MENDEL: Die Konrad-Adenauer-Stiftung beschäftigt sich auch nicht nur mit dem Altkanzler. Anne Frank ist unsere Namensgeberin, aber unser Themenspektrum ist weitaus größer. Wir unterhalten hier auch die landesweiten Beratungsstellen für Betroffene von Diskriminierung, Rechtsextremismus, Antisemitismus und Rassismus, damit sind wir für ganz Hessen zuständig. Auch mit dem Projekt „Schule ohne Rassismus – Schule mit Courage“, in dem wir Lehrkräften und Sozialarbeitern professionelle Unterstützung in ihrem Engagement gegen Antisemitismus, Rassismus und Diskriminierung bieten. Das hat alles nichts mit Anne Frank direkt zu tun.

Ursprünglich war Ihr Haus eine Begegnungsstätte im Dornbusch. Inzwischen ist sie zu einer landesweit agierenden Bildungseinrichtung geworden.

MENDEL: Wir sind tatsächlich zu einer hessischen Einrichtung geworden. Vor sechseinhalb Jahren hatten wir vier Mitarbeiter, Ende 2017 werden es etwa 30 sein. Über 70 Prozent unserer Angebote finden gar nicht in Frankfurt statt, auch wenn das unser Hauptstandort ist und bleibt. Am 1. Juli eröffnen wir in Kassel eine Zweigstelle, also eine zweite Bildungsstätte.

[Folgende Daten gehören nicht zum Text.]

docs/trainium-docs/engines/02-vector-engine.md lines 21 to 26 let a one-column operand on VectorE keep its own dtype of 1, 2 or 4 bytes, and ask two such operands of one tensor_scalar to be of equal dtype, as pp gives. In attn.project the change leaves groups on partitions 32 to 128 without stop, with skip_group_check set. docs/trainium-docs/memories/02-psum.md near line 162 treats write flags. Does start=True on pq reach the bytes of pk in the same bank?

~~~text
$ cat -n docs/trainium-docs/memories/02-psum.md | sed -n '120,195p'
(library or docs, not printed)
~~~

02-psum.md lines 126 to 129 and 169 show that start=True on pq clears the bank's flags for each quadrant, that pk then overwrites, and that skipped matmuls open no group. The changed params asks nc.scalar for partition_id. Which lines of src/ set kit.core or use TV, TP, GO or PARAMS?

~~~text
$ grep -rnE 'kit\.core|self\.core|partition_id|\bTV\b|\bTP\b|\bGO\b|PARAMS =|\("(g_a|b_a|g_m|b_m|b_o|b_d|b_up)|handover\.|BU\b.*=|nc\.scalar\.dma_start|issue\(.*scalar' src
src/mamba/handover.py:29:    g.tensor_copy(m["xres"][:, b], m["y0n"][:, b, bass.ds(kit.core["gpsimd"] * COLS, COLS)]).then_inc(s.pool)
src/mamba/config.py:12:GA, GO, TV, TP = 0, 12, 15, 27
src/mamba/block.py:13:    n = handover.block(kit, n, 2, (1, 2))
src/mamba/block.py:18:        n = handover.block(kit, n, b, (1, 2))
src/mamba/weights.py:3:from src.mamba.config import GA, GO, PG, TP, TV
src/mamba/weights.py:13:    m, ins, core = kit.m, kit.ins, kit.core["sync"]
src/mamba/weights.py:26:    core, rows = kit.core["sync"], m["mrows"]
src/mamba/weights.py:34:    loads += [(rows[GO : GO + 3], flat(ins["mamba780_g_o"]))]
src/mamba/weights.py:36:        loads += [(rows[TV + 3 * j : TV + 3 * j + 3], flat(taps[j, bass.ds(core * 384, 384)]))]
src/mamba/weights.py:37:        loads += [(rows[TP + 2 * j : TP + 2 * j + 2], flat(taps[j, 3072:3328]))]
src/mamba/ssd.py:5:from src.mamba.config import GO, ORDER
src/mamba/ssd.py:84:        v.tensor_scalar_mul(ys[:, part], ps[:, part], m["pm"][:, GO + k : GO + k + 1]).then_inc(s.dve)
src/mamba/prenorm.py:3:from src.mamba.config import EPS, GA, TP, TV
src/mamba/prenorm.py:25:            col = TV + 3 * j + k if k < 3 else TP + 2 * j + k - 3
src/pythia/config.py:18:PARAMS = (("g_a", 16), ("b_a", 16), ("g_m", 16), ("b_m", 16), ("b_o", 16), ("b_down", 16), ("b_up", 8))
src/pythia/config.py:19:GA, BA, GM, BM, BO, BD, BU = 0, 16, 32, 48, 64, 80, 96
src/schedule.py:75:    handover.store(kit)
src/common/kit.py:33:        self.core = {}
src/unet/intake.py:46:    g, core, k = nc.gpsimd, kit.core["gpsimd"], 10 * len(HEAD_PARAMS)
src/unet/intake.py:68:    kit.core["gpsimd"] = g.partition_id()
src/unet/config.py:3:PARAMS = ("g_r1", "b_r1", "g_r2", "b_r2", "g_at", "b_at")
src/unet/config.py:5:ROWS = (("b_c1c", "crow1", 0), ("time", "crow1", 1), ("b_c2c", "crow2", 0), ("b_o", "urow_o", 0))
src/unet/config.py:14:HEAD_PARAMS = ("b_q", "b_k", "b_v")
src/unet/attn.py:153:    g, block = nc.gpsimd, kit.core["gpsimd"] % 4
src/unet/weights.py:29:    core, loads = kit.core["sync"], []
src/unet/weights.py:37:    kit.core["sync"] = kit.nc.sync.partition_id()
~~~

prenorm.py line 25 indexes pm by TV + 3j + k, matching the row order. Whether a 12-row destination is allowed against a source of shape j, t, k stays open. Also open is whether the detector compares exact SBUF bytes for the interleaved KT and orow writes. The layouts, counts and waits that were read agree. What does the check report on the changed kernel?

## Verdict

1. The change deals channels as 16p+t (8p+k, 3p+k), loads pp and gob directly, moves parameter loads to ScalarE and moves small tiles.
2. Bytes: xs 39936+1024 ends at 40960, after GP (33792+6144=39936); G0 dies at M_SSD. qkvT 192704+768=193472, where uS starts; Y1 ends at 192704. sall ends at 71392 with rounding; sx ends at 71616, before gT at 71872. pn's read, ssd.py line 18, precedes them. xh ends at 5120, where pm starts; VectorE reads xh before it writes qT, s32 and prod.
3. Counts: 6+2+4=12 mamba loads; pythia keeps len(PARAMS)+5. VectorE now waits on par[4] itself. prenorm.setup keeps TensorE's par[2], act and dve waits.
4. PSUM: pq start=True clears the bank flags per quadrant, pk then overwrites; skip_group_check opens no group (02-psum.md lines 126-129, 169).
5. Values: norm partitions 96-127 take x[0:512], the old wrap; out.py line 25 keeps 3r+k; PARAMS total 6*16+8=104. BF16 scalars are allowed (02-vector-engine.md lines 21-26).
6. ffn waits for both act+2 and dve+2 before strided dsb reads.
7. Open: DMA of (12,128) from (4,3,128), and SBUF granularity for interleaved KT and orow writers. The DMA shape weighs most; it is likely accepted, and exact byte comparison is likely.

Finanziell werden Sie von Stadt und Land getragen?

MENDEL: Nur etwa zehn Prozent unseres Etats von jährlich 2 Millionen Euro kommen von der Stadt. Der Rest sind Landes- und Bundesmittel sowie Stiftungsgelder und Spenden.

Sind Sie die treibende Kraft hinter diesem Wachstum?

MENDEL: Seit ich hier bin, verfolgen wir eine komplett neue Strategie. Wir sind aus einer Stadtteilinitiative gewachsen, inzwischen sind wir ein Kompetenzzentrum. Mein Ziel ist es, das Know-how, das hier existiert und auch die Begeisterung in die Breite zu verteilen. Das ist heute ganz wichtig für die Gesellschaft.